The 2018 CFL season was the 65th season of modern-day Canadian football. Officially, it was the 61st Canadian Football League season. Edmonton hosted the 106th Grey Cup on November 25, 2018. The CFL announced that this season will move to a 21-week regular season (previously a 20-week season) to increase player rest time and reduce short turnaround-times for games. Given the change, the regular season began on June 14, 2018, one week earlier than usual, and concluded on November 3, 2018.

==CFL news in 2018==
===Salary cap===
According to the new collective bargaining agreement, the 2018 salary cap will be set at $5,200,000 (average of $113,043 per active roster spot). As per the agreement, the cap is fixed and will not vary with league revenue performance. The minimum player salary is $54,000. This will be the last season under the current CBA with this deal expiring May 15, 2019, or the first day of the 2019 training camp, whichever comes first.

===Free agency===
The 2018 free agency period began on Tuesday, February 13, 2018, at 12pm EST. All players eligible for free agency are unrestricted free agents, as is customary in the league.

===New ball===
On March 19, 2018, the CFL announced that it would introduce a new football for the 2018 season. The new ball, produced by Wilson Sporting Goods, matches the specifications of the ball used in the National Football League and uses the "slightly harder" Horween leather used in that league, but with the CFL's laces and its characteristic white striping.

===CFL Week===
Following the success of the week-long league and prospect showcase in March 2017, the league announced on September 9, 2017, that Mark's CFL Week would return and would be hosted by Winnipeg.

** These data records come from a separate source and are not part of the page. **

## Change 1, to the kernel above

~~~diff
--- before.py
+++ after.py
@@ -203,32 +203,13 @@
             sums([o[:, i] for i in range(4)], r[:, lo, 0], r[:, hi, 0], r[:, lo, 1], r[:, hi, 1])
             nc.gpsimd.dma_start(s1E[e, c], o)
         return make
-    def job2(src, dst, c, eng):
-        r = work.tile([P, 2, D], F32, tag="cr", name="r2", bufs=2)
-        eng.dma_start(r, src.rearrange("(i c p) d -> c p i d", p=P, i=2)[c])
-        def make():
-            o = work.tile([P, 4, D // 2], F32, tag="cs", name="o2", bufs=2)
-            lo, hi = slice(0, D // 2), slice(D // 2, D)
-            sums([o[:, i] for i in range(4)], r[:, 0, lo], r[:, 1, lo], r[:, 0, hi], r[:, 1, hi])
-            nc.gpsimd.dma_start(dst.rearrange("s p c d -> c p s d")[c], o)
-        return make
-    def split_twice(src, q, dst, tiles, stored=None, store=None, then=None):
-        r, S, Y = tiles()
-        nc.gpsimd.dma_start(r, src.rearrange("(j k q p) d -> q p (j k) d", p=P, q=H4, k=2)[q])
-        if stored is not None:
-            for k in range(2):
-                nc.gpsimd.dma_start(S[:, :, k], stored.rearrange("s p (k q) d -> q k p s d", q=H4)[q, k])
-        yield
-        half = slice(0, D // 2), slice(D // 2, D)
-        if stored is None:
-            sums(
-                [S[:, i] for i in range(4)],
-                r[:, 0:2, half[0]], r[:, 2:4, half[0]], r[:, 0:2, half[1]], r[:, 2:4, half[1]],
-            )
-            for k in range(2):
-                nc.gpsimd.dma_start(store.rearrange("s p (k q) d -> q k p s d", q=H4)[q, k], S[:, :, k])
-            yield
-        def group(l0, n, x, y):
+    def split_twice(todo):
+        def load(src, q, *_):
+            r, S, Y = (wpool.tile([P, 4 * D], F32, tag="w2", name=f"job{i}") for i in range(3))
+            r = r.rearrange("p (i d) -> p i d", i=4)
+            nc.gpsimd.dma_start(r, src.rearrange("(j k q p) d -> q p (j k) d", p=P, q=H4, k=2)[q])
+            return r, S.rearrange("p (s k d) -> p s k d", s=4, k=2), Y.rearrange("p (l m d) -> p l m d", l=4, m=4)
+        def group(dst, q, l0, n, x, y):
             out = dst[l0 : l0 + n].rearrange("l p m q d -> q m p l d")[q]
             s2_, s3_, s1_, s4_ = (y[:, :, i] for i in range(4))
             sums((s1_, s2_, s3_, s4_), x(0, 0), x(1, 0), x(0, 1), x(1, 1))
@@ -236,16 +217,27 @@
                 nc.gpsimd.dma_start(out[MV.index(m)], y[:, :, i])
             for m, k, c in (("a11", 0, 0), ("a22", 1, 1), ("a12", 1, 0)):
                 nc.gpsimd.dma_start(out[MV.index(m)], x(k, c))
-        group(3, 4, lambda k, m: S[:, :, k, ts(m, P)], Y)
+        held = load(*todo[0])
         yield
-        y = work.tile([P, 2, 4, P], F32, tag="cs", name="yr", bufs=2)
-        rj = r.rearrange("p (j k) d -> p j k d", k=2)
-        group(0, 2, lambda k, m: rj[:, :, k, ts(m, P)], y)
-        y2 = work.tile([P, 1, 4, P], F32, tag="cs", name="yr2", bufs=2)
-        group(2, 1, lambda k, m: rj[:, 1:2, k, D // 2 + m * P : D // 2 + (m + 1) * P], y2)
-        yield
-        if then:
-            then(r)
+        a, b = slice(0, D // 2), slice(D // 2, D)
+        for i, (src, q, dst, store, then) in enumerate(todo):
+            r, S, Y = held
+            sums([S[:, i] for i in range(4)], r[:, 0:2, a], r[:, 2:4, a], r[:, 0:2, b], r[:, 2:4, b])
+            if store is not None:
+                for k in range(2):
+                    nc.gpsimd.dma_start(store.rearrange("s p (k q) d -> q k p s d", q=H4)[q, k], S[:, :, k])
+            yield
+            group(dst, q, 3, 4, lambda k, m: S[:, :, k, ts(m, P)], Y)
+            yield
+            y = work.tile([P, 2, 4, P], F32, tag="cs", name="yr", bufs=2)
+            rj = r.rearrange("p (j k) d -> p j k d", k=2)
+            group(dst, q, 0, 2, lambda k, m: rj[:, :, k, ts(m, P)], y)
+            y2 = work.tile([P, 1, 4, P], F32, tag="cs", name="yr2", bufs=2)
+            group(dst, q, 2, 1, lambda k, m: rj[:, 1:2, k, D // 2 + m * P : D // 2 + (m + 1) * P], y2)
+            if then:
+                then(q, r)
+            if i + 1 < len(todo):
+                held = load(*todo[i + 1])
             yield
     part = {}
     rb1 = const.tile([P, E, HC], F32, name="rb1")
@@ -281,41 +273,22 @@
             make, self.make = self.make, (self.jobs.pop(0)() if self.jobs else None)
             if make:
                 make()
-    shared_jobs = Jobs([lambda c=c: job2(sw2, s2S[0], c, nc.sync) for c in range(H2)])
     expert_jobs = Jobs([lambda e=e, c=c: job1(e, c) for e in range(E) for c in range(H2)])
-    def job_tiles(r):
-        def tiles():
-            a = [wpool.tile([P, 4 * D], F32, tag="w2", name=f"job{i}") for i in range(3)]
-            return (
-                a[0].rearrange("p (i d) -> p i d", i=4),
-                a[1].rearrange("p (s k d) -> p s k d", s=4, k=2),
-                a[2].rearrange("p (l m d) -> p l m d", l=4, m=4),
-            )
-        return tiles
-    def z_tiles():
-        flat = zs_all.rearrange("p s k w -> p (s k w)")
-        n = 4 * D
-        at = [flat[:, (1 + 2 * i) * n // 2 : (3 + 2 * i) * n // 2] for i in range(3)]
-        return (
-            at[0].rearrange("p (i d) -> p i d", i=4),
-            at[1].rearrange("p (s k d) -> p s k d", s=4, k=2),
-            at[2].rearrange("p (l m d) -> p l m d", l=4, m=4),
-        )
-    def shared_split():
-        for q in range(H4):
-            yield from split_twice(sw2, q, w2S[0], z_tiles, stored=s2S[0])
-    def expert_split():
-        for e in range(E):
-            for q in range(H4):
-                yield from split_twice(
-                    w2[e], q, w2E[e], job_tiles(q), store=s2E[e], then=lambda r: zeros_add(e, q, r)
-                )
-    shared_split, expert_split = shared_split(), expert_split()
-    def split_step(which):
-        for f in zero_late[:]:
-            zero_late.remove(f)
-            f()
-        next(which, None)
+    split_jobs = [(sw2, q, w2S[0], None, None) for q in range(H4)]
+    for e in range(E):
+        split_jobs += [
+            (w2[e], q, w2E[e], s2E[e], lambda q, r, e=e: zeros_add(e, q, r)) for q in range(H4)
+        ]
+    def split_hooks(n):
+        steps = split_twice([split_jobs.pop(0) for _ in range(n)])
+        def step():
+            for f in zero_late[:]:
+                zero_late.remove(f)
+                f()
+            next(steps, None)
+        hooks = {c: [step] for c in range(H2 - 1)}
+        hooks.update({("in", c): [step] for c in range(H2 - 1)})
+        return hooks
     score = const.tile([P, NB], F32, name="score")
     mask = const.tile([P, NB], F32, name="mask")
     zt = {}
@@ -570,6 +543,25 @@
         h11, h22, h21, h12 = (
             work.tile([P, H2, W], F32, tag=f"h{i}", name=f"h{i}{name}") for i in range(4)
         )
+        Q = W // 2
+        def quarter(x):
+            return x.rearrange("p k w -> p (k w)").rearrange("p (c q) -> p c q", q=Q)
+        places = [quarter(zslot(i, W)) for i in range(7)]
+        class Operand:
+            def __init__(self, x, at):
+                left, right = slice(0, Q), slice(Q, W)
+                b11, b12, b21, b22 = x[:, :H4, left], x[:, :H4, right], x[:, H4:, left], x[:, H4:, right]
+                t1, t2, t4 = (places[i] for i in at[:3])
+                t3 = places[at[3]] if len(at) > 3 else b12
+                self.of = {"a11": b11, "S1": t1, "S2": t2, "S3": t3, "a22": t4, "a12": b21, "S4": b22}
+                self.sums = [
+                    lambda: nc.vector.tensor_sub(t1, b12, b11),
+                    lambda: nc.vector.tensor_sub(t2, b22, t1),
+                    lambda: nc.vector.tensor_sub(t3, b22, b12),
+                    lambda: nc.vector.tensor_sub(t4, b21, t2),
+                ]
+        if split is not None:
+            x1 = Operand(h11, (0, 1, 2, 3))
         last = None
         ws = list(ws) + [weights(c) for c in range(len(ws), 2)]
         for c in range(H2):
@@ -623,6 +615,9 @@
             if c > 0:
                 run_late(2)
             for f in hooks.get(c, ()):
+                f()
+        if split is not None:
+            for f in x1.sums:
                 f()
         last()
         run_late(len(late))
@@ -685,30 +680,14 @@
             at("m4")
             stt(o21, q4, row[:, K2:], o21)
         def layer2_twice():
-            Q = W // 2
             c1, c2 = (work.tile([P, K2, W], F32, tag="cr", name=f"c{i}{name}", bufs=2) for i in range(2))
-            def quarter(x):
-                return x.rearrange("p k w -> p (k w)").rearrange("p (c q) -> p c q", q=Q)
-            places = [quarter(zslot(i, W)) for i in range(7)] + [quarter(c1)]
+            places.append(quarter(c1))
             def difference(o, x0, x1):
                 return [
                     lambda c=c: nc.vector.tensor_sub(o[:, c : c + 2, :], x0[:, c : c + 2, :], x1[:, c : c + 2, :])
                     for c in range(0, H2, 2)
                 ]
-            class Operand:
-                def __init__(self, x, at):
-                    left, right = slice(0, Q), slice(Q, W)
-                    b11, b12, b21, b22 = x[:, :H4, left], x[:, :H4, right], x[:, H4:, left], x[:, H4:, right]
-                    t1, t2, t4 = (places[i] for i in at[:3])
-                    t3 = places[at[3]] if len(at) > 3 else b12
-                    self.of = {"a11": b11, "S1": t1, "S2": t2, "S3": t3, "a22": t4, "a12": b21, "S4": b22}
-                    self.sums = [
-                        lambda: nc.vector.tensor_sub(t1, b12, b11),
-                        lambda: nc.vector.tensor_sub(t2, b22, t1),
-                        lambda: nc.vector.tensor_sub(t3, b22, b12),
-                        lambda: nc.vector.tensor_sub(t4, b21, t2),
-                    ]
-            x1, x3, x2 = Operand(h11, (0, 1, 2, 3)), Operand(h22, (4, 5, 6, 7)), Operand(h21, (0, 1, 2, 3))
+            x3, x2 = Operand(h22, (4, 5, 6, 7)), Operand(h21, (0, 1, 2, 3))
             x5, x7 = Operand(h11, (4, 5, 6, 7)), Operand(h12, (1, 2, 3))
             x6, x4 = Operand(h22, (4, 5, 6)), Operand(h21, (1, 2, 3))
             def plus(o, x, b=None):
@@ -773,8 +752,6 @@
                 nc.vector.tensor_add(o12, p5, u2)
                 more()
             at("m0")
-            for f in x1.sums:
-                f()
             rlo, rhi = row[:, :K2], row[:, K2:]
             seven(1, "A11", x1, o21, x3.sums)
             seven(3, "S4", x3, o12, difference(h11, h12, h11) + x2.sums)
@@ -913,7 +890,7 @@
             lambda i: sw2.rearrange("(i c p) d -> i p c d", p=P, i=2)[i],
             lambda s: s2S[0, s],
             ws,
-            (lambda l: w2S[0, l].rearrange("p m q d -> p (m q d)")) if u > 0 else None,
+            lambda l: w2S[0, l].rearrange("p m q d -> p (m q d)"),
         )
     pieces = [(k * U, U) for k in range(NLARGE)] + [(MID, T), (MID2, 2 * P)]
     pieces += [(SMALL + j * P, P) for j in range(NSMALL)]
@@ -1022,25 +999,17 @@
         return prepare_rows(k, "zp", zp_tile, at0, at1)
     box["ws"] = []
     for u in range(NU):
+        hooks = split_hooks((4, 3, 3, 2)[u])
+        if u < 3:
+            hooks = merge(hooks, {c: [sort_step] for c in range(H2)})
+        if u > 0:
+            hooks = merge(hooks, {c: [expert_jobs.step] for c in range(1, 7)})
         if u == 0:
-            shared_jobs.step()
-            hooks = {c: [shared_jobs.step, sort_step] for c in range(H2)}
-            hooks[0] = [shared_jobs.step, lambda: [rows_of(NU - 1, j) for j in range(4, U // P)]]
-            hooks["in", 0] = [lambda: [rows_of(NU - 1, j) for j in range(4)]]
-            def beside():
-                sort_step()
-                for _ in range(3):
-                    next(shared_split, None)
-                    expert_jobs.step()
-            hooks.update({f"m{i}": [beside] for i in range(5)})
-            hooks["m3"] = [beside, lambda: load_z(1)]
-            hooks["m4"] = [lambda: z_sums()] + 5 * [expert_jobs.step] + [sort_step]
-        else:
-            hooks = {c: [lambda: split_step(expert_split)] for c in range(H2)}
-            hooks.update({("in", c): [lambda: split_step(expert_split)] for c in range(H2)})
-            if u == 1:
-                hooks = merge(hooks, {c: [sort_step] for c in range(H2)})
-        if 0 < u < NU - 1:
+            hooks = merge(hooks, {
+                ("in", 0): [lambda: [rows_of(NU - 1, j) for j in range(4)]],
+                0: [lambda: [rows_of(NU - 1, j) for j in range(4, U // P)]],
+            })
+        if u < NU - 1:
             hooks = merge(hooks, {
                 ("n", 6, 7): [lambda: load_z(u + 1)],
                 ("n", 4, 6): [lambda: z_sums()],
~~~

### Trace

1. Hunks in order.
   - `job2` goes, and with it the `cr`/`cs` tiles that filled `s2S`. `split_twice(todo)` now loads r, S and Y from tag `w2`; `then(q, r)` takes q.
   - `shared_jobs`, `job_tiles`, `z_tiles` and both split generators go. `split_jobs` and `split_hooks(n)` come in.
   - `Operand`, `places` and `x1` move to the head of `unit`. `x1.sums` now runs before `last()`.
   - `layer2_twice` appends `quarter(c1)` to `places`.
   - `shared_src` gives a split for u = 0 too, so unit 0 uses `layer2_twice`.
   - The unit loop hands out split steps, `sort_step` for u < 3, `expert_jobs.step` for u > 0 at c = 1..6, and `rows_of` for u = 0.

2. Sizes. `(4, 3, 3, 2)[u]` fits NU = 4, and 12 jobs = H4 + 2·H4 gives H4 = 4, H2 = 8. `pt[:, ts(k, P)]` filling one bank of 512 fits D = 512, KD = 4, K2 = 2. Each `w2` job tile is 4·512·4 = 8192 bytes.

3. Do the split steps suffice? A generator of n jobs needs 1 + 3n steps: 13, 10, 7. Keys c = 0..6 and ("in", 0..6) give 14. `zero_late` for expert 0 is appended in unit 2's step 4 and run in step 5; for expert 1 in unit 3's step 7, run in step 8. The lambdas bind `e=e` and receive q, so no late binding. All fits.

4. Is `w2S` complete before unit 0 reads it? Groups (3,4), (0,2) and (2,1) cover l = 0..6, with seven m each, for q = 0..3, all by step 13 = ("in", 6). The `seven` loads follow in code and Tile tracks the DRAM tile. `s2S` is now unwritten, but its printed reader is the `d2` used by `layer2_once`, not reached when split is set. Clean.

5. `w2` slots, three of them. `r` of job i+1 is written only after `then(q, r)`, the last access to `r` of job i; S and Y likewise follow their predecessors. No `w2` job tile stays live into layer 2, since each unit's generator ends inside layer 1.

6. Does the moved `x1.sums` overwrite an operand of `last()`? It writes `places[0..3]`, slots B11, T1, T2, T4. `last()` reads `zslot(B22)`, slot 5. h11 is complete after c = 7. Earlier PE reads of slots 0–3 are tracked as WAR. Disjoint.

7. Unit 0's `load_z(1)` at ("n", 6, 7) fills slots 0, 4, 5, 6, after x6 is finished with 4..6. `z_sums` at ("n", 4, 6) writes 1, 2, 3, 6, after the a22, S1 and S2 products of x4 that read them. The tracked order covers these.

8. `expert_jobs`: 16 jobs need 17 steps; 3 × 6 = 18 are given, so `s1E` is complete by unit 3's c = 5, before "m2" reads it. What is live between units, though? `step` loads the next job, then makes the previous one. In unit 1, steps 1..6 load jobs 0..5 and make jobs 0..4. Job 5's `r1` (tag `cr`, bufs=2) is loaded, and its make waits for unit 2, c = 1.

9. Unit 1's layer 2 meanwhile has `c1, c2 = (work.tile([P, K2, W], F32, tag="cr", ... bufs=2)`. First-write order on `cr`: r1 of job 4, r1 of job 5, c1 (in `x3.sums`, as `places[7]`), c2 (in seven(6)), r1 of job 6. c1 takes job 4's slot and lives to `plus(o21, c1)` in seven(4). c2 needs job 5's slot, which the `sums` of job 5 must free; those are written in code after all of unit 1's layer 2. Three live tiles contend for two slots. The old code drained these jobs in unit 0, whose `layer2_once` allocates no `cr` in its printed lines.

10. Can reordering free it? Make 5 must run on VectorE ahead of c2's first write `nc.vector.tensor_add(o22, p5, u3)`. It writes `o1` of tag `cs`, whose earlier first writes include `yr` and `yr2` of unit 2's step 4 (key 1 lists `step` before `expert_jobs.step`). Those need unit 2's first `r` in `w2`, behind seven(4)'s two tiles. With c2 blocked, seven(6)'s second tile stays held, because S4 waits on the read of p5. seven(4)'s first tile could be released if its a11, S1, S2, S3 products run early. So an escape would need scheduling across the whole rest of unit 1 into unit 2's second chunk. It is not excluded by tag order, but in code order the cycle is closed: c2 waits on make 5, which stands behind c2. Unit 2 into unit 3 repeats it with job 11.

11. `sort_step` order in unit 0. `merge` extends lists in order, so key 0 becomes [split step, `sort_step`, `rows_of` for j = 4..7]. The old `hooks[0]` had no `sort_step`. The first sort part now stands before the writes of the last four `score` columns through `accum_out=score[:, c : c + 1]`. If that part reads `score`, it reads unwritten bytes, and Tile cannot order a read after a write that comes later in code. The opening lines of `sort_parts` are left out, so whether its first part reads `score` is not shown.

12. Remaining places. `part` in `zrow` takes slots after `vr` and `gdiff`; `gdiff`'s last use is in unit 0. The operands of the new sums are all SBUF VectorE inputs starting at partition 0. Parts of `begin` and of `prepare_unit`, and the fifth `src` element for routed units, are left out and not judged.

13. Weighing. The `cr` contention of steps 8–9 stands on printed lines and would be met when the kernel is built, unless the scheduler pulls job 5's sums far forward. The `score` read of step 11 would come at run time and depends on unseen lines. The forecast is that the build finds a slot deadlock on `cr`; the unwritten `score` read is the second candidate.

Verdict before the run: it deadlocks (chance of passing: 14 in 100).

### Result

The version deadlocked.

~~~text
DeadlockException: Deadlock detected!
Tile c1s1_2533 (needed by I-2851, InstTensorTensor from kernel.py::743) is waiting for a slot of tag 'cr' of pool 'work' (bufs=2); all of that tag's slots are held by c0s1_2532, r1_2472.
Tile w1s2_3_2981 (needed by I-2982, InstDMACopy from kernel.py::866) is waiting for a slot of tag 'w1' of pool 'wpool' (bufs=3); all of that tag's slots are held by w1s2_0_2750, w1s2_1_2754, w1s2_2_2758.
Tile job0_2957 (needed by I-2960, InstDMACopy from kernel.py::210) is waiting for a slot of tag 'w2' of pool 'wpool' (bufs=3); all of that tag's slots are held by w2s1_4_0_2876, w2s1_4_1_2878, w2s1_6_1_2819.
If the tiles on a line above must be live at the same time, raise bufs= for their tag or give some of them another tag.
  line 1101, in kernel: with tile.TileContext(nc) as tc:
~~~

The event took place from Thursday March 22 to Sunday March 25, 2018, and was highlighted by the CFL National Combine: In which, 52 2018 CFL draft eligible prospects competed. The festivities were held at the RBC Convention Centre in Winnipeg. Similar to last year's installment, over 50 current players attended for fan engagement and media photo shoots. The 2018 Canadian Football Hall of Fame inductees (Scott Flory, Barron Miles, Tommy Hugo, Hank Ilesic, Brent Johnson, Frank Cosentino, and Paul Brule) were announced during a gala and the CFL Rules and Competition Committee meetings were held.

===Schedule===
On September 13, 2017, the league announced that the 2018 season would have a 21-week regular season schedule rather than the 20-week schedule used from 2004 to 2005 and 2014 to 2017 when the league had nine teams. This will be the longest, in terms of calendar days, that a CFL season has been. In this model, there will be 18 four-game weeks and three three-game weeks. Every team will have three bye weeks, up from the previous eight teams with two bye weeks and one team with three (while playing two games in one week). This change was also a probable result of the backlash received for the 2017 Ottawa Redblacks season schedule that saw the team play 17 games over the first 17 weeks and have their byes in weeks 18 and 20. Ottawa also had to play three games in 11 days as did the Toronto Argonauts, due to the five-game week in week 5.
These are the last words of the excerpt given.